Under such conditions, many millions will likely lose access to the most basic necessities, including food. This is a frightening prospect for the ruling elite of Mexico and its allies in Washington, considering that political opposition in Mexico has recently been expressed in the form of paralyzing mass protests. With presidential elections set for 2012, it is widely acknowledged in Washington that the combination of the economic crisis and the disastrous “war on drugs” could eventually topple the Calderon administration.
In this context, the real essence of the “war on drugs” as a preemptive strike against a mass radicalization of working and poor Mexicans becomes clear.
Within the first year of the “war on drugs,” the national media worked in tandem with the executive branch to generate a virtual hysteria over drug-related killings. Calderon seized upon these incidents to push through a raft of reactionary legislation and executive decrees aimed at strengthening the executive and criminalizing any and all mass social movements opposed to growing economic inequality and political corruption.

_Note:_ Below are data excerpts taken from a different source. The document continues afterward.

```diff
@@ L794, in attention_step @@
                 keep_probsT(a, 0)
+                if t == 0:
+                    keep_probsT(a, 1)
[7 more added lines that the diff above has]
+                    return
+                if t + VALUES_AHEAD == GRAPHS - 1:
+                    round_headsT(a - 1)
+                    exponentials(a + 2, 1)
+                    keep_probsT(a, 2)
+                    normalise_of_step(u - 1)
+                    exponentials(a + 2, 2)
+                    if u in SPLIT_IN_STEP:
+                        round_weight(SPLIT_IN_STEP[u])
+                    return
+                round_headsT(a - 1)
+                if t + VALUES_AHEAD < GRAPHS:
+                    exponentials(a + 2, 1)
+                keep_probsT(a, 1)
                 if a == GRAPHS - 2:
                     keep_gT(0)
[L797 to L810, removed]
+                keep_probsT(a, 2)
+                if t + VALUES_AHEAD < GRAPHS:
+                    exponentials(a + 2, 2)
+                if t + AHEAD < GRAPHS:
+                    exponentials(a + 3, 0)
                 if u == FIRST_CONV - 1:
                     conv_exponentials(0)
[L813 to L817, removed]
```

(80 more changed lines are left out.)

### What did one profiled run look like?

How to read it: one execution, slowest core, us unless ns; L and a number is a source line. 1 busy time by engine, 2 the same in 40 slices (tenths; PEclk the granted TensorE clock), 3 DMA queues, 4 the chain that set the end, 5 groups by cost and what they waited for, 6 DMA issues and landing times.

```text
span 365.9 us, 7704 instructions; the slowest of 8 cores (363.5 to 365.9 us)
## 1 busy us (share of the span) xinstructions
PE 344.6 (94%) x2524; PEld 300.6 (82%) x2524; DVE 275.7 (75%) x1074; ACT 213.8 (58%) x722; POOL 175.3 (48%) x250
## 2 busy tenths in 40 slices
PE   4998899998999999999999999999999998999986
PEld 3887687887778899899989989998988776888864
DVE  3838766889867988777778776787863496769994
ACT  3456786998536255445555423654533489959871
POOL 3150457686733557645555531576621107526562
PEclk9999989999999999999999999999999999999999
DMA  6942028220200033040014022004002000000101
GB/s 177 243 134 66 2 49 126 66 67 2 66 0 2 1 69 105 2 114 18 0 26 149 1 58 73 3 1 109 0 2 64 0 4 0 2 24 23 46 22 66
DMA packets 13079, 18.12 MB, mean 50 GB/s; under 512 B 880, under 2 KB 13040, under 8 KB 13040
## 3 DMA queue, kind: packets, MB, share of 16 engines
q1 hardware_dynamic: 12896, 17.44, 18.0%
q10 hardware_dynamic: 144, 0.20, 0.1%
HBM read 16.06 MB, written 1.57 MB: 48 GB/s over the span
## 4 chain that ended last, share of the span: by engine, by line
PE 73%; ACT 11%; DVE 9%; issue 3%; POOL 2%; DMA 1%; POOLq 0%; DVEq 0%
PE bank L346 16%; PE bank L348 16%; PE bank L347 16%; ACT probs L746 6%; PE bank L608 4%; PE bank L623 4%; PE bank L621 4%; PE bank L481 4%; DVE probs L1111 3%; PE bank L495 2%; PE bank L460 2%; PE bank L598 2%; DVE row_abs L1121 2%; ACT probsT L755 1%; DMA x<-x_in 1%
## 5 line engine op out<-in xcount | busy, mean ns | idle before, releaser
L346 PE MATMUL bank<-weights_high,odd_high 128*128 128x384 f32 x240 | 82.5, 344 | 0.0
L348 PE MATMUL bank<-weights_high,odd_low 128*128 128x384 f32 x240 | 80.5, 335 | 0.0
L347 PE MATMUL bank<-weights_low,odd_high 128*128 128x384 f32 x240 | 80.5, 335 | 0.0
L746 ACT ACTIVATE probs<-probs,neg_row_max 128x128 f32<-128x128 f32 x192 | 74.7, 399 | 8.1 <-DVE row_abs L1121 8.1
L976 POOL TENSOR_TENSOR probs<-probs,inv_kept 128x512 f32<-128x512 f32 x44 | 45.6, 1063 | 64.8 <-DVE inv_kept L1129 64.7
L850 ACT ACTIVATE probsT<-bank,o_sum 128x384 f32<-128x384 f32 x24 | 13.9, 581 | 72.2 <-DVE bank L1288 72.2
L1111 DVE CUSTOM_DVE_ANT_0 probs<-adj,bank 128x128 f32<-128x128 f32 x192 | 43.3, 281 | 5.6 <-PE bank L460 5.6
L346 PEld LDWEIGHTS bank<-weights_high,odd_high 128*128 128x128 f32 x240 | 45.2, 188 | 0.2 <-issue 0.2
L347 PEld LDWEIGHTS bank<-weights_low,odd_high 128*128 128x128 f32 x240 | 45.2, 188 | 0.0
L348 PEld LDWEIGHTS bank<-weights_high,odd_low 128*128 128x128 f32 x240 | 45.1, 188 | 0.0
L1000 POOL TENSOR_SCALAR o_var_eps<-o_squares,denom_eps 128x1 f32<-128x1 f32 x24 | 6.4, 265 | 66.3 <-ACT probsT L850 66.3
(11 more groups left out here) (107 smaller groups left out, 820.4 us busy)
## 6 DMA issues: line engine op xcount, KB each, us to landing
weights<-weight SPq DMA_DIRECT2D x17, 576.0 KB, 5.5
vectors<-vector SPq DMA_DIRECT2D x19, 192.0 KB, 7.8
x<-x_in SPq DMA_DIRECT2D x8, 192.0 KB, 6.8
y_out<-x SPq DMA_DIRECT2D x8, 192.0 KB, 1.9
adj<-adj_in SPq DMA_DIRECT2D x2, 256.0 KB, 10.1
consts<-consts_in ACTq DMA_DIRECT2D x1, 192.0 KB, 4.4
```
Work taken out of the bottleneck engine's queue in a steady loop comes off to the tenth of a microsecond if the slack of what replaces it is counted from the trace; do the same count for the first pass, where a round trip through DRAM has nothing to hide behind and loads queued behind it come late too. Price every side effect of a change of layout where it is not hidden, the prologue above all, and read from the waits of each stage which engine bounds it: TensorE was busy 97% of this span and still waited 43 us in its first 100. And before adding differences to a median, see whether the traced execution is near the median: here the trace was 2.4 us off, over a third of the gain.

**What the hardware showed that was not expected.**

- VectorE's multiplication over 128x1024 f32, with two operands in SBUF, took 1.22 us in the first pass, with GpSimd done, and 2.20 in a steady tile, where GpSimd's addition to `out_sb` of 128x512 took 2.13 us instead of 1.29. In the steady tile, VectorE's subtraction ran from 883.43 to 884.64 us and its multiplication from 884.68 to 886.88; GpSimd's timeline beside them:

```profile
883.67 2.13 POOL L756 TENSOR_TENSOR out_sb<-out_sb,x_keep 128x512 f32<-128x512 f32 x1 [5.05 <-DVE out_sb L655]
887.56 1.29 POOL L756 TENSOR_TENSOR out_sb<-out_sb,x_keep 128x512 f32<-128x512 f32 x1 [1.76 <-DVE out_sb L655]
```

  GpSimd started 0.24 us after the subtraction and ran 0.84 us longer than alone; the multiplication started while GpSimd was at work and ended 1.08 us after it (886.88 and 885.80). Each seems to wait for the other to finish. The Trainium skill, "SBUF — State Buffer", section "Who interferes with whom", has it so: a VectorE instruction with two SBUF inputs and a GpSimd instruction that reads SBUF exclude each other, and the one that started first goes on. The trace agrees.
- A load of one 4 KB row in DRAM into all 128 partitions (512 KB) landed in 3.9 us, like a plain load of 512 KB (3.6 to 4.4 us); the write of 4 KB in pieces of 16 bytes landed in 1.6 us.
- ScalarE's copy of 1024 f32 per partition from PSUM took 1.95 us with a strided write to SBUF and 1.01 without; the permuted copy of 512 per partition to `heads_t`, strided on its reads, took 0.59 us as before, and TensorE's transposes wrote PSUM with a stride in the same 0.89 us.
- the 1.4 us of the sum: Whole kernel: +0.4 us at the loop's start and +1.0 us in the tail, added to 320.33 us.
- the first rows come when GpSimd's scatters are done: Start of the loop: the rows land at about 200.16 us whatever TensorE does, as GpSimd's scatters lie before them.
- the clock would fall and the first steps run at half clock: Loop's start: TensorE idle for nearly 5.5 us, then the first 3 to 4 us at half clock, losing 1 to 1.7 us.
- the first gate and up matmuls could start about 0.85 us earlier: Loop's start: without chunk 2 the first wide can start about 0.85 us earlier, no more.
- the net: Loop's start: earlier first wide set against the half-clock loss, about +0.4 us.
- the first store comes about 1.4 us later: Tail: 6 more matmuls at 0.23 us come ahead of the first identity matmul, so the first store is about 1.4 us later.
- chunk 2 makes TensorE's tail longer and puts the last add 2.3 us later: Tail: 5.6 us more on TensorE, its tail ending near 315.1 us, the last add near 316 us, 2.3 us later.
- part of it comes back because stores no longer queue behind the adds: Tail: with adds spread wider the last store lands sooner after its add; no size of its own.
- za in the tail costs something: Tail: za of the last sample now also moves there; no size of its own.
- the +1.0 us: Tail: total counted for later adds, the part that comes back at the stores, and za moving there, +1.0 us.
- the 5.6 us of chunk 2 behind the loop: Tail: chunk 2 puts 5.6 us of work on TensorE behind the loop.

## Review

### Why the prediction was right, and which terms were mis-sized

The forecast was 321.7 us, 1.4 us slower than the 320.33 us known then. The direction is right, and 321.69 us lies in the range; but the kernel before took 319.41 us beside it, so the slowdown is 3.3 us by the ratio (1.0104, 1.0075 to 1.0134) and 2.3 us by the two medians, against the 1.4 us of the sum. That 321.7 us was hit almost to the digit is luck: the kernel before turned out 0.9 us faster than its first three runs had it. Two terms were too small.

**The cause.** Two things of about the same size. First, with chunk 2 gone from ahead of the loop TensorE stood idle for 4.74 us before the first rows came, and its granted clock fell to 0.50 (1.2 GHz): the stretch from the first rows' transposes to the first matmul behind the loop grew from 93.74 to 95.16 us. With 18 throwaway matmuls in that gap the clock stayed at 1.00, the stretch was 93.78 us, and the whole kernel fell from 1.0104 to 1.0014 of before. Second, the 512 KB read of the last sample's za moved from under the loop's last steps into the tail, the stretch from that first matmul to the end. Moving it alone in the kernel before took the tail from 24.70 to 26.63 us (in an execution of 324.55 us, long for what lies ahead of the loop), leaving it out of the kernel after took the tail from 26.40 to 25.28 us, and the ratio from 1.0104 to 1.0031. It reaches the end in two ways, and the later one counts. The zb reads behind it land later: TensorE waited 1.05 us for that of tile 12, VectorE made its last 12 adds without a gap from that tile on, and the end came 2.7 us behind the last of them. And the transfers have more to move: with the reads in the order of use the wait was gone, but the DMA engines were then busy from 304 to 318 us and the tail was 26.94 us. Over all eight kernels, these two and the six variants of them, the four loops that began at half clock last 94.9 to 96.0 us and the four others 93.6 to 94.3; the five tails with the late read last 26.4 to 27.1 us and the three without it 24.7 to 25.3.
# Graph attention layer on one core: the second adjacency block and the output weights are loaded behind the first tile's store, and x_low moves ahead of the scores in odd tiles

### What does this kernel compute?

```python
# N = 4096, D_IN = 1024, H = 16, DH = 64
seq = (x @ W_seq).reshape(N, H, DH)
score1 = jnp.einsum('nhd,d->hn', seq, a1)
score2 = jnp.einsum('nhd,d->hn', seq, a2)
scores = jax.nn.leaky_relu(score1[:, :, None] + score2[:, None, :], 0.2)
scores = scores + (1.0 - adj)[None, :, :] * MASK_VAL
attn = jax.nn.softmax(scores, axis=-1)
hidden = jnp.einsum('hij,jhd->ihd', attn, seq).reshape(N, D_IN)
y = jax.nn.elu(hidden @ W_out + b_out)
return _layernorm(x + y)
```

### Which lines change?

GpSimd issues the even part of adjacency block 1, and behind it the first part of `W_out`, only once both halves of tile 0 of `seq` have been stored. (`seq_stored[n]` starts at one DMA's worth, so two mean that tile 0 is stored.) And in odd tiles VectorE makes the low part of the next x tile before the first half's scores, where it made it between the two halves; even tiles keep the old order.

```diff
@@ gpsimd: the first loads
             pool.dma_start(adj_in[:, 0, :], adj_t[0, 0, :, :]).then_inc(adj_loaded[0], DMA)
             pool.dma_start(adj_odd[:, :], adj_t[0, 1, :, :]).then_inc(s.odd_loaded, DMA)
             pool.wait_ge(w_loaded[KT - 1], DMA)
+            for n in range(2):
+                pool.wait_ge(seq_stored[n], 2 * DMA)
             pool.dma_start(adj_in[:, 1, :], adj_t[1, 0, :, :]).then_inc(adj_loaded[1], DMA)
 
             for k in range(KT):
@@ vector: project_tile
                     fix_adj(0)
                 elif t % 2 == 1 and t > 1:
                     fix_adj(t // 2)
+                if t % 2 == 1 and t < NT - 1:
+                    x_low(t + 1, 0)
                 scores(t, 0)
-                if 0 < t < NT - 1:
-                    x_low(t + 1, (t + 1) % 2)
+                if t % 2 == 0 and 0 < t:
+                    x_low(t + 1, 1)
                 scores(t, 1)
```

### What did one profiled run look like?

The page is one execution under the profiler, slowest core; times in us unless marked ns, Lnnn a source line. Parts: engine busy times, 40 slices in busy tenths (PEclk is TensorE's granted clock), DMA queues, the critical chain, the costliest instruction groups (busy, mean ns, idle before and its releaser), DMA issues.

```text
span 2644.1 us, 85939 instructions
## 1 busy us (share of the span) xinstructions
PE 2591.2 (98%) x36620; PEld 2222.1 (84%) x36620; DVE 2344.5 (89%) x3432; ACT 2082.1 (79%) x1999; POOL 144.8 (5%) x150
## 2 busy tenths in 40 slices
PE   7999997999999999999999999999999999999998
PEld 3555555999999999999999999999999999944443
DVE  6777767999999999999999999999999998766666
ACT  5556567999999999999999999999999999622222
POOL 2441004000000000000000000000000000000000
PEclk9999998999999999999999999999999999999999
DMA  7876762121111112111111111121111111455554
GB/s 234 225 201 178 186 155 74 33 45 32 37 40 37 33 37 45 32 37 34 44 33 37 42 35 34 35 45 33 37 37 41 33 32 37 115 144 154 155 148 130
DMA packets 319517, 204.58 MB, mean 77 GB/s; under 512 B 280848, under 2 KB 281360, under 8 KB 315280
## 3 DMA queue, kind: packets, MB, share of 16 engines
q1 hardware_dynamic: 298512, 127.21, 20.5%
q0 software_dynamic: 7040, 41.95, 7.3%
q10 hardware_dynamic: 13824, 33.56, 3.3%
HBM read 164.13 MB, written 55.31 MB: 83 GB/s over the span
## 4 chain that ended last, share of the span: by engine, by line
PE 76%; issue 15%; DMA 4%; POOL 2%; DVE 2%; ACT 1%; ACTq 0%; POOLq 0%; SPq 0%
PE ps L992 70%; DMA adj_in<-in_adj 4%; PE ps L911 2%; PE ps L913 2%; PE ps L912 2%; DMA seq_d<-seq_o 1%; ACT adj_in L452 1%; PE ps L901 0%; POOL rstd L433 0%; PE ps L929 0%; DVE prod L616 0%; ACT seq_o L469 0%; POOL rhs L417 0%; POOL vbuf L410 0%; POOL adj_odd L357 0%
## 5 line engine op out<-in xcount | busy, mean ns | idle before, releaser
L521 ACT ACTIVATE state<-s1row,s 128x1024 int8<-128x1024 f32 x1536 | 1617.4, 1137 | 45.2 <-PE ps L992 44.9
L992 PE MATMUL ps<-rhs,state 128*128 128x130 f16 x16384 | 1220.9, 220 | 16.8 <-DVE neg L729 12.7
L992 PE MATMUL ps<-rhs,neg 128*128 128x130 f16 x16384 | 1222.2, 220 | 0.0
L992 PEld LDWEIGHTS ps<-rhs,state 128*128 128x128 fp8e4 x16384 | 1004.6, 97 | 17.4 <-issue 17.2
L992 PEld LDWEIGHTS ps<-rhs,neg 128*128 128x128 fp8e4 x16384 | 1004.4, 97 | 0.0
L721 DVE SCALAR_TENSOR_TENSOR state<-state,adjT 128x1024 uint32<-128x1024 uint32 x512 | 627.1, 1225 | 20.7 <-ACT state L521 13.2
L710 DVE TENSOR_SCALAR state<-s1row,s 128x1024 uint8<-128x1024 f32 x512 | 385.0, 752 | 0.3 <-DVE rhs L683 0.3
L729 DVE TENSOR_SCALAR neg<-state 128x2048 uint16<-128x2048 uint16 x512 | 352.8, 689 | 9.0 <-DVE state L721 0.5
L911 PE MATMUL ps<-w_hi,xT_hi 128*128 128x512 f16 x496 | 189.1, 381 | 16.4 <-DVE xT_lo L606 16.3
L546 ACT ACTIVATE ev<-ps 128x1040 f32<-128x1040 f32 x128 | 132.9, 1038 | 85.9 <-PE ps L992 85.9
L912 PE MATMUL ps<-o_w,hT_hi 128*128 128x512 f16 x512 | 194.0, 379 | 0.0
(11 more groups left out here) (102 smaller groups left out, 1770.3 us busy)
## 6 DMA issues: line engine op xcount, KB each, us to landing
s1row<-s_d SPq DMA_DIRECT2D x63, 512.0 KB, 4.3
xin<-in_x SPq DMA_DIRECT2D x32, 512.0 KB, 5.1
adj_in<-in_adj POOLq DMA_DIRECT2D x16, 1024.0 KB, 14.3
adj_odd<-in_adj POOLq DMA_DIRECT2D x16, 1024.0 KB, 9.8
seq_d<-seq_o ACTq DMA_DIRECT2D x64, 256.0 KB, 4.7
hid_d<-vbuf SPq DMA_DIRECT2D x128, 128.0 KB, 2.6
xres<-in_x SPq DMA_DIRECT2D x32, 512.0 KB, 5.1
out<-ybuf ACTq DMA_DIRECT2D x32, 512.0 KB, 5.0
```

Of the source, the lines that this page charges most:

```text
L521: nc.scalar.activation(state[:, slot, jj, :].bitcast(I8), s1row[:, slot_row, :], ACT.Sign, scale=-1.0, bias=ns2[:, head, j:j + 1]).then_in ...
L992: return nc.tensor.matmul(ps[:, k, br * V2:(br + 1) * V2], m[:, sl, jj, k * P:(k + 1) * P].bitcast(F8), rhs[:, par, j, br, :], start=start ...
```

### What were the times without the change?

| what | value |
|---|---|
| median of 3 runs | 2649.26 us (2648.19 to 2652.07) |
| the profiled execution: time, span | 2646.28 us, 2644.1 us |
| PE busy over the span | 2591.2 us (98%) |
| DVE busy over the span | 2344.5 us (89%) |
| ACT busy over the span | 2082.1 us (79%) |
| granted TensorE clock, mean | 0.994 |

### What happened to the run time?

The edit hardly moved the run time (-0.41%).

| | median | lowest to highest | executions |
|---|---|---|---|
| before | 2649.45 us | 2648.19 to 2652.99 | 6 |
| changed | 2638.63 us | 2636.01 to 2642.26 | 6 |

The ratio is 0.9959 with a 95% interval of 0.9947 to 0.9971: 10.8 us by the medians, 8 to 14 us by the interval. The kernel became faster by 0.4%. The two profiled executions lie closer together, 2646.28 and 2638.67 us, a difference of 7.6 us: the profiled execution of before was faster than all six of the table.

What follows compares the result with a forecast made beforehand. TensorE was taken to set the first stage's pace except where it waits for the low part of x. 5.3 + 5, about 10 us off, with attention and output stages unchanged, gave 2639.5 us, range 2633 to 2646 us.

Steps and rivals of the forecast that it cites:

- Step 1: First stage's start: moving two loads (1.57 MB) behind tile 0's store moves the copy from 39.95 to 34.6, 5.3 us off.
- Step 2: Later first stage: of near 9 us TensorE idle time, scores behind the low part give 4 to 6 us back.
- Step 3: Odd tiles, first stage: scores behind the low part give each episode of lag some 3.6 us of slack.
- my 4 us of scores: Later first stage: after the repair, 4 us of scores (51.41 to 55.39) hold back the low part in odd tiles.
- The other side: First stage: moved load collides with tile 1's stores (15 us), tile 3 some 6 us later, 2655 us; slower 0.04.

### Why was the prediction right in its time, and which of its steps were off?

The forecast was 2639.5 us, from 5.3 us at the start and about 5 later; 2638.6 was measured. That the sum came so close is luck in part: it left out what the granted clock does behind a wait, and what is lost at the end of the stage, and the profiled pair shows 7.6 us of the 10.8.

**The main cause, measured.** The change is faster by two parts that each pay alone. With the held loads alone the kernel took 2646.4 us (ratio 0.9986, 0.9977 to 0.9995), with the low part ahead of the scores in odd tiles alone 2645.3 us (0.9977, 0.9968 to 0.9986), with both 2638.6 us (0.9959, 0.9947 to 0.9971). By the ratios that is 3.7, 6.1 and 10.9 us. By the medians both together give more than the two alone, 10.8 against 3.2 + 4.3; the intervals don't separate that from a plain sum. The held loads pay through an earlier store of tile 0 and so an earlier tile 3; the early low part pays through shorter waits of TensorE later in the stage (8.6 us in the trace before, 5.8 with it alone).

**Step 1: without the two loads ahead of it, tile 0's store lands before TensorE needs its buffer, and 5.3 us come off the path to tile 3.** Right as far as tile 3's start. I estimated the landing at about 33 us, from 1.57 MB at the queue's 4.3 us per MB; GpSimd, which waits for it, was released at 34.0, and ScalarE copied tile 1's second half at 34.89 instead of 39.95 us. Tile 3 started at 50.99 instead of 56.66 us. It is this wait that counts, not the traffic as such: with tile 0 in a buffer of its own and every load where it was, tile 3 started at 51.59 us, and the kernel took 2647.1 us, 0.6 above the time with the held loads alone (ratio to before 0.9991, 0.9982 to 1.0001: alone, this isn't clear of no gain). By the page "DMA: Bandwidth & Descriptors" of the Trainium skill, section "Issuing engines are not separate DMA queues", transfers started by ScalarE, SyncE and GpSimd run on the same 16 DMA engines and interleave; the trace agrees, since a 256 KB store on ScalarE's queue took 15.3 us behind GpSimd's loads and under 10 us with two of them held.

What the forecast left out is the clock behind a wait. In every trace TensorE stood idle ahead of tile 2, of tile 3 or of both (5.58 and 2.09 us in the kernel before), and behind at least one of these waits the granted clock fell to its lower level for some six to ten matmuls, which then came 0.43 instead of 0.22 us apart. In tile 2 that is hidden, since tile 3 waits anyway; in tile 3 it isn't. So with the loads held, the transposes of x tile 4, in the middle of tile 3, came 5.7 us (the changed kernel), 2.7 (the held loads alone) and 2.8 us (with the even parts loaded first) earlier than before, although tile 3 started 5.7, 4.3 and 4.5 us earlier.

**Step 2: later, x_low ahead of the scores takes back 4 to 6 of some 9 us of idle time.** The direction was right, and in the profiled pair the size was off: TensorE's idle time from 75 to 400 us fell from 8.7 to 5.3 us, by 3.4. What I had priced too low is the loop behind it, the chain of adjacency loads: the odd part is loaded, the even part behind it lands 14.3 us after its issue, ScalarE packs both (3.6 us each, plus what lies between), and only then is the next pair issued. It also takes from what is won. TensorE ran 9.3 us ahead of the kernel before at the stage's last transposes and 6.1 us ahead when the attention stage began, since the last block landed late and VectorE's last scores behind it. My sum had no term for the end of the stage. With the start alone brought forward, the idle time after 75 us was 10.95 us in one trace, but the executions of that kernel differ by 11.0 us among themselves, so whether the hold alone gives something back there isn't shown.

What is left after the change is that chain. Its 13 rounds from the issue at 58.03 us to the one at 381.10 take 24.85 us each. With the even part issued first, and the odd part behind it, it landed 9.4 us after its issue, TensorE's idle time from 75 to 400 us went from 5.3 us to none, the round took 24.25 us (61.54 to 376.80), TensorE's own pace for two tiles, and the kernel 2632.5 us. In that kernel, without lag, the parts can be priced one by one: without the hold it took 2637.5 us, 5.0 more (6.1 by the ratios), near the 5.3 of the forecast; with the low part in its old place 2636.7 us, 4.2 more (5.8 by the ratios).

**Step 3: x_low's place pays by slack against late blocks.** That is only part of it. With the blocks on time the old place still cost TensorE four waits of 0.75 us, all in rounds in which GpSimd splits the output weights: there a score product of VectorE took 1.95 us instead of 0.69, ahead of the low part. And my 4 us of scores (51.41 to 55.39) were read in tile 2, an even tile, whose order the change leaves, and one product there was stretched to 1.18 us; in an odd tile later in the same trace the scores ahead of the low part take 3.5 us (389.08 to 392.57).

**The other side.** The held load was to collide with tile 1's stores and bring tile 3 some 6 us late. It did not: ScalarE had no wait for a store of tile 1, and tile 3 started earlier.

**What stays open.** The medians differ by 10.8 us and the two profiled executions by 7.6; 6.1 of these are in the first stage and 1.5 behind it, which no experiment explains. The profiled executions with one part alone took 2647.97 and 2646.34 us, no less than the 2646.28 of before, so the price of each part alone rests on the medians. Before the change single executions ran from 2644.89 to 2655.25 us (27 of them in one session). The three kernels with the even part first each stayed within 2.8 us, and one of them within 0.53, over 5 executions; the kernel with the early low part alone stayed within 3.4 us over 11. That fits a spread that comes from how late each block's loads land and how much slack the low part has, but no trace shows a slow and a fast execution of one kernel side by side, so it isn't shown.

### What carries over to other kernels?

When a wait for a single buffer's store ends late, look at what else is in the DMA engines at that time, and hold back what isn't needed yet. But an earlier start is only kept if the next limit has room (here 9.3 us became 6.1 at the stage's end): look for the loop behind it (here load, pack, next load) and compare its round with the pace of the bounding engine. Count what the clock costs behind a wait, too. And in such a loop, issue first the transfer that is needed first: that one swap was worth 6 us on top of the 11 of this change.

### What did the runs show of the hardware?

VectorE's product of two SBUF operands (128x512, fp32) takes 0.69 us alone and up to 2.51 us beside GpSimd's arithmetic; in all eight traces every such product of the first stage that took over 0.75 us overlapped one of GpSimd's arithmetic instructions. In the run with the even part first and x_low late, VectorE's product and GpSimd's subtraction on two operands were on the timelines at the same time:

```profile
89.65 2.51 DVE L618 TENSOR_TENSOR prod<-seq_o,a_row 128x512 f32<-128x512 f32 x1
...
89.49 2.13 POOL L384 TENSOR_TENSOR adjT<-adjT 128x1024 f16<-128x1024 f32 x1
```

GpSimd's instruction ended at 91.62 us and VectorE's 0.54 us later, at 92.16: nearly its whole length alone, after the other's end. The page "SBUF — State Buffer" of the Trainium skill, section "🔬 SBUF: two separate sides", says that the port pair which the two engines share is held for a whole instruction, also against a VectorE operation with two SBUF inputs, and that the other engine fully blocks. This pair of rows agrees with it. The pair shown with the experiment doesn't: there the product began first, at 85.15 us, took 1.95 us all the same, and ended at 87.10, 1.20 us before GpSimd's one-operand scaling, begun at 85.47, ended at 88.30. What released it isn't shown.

This was complimented by a record increase in extraditions to the US, the expansion of the US Drug Enforcement Agency’s (DEA) presence in Mexico, increased intelligence sharing and Calderon’s continued calls for more US support.
These calls were answered in short order via the Merida Initiative—proposed by George Bush and passed by the Democratic-controlled Congress as part of a bill to increase war spending in Iraq—which lavishes nearly $2 billion on the military and federal police agencies of Mexico and Central America over a period of three years.
Although the bill contains a few ritual statements affirming respect for the “rule of law,” its primary purpose is the extension of US military influence over Mexico and Central America under the guise of training programs, data collection and sharing, and the provision by the US of various forms of military technology and domestic spying equipment.
The real purpose of the Merida Initiative can be seen in its striking similarities to Plan Colombia, through which the US has heavily funded and deeply integrated itself into the Colombian military over the last decade, even as cocaine production in that country continually expands, hitting a nearly 30 percent increase by 2007, according to the Guardian.
In this context, The Joint Forces Command’s statement implying a direct military intervention represents a qualitative shift in line with US foreign policy in Mexico over the last two years.
The new circumstances not only raise the danger of political instability in Mexico, but also raise other major issues for US imperialism, including a change in the relative positions of the US and its rivals in Latin America. The Joint Forces Command study cites Cuba and Venezuela as “potential challenges to the status quo” in the region, noting their ability to promote anti-American coalitions with countries like Russia and China.
President Barack Obama met with Felipe Calderon on January 12, a week before his inauguration, to declare his continued support for the “war on drugs.” Although media coverage revealed very little about the meeting, Obama’s defense secretary, Robert Gates, recently summed up the foreign policy trajectory of the new administration in Foreign Affairs: Continuation of the wars in Iraq and Afghanistan; maintenance of conventional US military dominance over potential adversaries, including China and Russia; and preparation for further occupations and “counter-insurgency operations,” with Mexico, it now appears, as a prime target.